Now let’s run a multilinear regression, with both budget and the Bechdel test entered as predictors. We can use the Bechdel test results as an indicator variable in a regression analysis because it is binary; if there were three (or more) levels, we would have to use it as a categorical variable, as a regression would interpret the difference between levels as an interval variable in a way that wouldn’t be appropriate.
Now, once budget is in the model, the Bechdel test variable ceases to be significant by any reasonable alpha. Budget is simply soaking up too much sums of squares, and is both highly significant and produces a far higher r-squared– we’re now explaining just about 50% of the variation. Here’s a simple linear regression of gross on budget demonstrating that relationship.
Now clearly, there are some potentially nasty outliers there– nasty enough to make me think that they might be an error in data entry. (But maybe it’s just Avatar and Titanic?) If I were doing a serious analysis here I would definitely look at some diagnostic measures such as leverage, studentized residuals, or Cook’s Distance. In any case, I think this general relationship likely holds. Budget explaining about half of the outcome in gross makes some sense. The biggest movies are almost uniformly those with big budgets, but your hugely expensive Lone Ranger-style dud also drags on the correlation. Of course, none of this is meant to dispute the general point that we need more women in major movies who have concerns beyond getting the guy.
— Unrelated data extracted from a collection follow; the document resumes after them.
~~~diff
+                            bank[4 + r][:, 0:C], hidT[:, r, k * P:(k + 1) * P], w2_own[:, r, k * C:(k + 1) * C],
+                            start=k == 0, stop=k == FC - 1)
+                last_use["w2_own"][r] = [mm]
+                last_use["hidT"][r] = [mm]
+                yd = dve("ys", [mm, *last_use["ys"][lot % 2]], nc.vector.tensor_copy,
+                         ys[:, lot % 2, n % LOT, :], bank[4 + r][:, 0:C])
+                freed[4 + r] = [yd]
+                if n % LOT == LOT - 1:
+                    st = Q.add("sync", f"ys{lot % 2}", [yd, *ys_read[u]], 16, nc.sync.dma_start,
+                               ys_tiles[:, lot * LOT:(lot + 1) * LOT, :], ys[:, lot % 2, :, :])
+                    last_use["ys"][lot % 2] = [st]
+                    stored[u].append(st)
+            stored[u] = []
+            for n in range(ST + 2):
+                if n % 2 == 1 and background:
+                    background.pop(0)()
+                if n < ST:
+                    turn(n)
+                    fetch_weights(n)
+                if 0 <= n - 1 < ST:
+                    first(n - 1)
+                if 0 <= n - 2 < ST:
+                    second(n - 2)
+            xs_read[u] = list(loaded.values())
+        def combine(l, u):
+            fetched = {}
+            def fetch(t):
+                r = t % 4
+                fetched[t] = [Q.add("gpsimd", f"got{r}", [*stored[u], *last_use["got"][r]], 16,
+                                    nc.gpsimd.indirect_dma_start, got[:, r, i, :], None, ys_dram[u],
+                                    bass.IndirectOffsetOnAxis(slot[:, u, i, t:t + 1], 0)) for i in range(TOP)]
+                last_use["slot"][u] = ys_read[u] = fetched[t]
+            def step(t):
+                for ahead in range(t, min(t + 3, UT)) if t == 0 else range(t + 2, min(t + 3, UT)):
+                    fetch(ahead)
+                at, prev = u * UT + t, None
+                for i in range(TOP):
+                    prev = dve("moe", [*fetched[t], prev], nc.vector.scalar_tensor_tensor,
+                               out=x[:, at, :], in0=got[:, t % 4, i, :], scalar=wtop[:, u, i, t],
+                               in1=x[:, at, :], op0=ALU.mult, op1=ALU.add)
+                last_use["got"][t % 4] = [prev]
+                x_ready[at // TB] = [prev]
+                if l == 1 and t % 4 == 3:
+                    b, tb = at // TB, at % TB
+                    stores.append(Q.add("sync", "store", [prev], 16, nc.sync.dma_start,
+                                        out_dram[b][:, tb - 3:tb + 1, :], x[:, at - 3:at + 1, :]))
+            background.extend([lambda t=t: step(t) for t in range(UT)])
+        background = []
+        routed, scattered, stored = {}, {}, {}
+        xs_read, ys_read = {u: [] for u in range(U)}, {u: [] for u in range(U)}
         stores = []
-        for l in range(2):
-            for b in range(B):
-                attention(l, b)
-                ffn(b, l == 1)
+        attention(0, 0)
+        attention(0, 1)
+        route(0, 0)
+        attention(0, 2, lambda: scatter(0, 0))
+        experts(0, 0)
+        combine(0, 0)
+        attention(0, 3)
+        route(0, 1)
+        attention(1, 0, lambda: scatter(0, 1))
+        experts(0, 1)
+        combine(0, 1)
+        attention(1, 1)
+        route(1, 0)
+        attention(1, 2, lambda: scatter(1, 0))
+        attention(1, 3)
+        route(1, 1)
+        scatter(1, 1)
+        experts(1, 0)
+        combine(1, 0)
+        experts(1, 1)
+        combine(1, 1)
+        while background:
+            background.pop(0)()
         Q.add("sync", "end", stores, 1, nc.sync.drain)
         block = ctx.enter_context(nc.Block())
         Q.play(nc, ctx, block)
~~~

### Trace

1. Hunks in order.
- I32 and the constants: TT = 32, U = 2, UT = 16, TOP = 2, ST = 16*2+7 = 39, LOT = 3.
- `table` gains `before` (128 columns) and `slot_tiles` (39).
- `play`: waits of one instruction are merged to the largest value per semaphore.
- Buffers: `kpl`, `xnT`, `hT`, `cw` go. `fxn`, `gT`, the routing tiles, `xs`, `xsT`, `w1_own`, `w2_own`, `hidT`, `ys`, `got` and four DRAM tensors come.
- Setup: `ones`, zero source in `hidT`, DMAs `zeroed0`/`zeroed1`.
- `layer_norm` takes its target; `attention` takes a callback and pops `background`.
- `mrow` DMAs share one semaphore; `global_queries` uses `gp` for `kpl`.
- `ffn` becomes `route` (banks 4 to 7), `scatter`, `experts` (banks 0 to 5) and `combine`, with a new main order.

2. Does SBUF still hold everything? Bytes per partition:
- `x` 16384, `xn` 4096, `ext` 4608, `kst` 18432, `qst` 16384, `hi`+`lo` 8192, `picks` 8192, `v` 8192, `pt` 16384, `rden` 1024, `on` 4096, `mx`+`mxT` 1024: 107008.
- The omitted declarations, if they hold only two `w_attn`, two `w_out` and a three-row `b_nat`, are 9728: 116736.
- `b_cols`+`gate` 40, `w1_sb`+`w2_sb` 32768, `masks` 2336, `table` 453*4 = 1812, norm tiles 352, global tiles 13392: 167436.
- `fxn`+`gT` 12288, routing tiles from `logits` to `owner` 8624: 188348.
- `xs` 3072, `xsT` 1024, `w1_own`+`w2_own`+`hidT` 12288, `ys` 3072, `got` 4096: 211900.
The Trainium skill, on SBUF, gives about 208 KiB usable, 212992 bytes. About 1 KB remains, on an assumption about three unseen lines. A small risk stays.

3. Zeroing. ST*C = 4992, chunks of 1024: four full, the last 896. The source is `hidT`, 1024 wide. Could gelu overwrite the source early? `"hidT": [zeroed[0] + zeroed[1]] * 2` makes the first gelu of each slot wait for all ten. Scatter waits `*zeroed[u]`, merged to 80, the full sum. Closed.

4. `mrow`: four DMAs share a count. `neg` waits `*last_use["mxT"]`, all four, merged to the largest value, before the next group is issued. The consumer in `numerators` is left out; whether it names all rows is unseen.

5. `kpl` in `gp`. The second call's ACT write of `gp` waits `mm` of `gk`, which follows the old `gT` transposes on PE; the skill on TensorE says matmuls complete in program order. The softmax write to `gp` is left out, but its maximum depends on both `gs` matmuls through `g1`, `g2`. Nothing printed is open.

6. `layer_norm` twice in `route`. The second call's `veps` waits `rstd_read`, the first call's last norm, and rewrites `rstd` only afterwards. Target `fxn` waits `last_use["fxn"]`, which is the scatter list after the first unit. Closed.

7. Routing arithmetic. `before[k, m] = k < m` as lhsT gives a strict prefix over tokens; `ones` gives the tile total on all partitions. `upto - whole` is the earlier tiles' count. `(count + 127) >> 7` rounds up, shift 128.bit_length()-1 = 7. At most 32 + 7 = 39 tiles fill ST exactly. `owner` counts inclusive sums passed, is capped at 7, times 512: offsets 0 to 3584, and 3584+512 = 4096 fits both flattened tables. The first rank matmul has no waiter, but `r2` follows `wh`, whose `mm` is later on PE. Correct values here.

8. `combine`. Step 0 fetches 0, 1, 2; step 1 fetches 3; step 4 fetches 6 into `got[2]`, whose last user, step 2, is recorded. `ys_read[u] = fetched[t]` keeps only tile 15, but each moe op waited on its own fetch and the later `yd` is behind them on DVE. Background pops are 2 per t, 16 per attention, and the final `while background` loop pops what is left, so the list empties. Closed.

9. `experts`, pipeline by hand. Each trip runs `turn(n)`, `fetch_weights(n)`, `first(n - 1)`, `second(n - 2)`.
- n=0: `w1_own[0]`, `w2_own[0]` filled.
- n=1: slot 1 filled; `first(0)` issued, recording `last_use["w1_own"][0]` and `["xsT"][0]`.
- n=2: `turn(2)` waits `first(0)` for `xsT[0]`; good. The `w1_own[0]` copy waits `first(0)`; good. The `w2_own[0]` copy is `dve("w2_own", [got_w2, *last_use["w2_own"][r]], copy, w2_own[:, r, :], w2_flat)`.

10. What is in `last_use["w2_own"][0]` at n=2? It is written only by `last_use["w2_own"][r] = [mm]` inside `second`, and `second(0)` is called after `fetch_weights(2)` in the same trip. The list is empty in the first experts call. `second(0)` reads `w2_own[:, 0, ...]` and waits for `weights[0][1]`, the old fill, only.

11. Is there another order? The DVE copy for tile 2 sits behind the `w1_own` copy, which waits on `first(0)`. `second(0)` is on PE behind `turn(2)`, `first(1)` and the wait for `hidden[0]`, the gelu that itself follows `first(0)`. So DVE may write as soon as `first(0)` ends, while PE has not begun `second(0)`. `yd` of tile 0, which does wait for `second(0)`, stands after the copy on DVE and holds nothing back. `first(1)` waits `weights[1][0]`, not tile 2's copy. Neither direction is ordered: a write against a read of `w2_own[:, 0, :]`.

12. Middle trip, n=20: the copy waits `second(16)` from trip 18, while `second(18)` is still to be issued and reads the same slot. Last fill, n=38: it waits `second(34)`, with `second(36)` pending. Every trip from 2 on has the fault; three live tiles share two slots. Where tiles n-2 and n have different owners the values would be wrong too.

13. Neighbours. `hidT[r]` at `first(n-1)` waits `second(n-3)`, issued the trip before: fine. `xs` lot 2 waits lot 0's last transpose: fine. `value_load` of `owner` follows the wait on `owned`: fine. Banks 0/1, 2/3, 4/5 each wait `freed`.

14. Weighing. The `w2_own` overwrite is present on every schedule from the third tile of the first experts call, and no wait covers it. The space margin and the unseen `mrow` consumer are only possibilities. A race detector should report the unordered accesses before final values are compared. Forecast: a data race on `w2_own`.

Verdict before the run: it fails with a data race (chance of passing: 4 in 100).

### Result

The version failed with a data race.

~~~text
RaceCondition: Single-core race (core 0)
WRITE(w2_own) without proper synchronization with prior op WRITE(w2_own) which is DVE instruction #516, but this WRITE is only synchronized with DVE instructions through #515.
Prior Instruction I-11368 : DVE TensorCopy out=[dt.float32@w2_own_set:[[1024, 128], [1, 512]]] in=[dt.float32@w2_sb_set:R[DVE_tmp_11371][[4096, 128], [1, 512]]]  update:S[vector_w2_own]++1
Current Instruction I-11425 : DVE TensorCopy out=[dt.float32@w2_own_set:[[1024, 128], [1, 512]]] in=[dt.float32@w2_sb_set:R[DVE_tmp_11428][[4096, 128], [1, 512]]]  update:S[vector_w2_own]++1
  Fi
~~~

As Hickey’s original analysis explained, in its more responsible form, there’s no relationship between the result of the Bechdel test and a movie’s gross– meaning there’s absolutely no reason executives should fear that movies with prominent female characters won’t sell tickets.
None of this is remotely fancy– it may not be Stats 101 but it’s certainly Stats 501, say. And it doesn’t add anything to Keegan’s excellent analysis. The point is that I can do it, and you could, too. That’s what making data publicly available allows us to do. The other half of this equation is transparency in how research was conducted. I really believe that we could be on the verge of a very cool time in journalism and analysis, because this stuff isn’t just useful for checking each other’s work, it’s fun.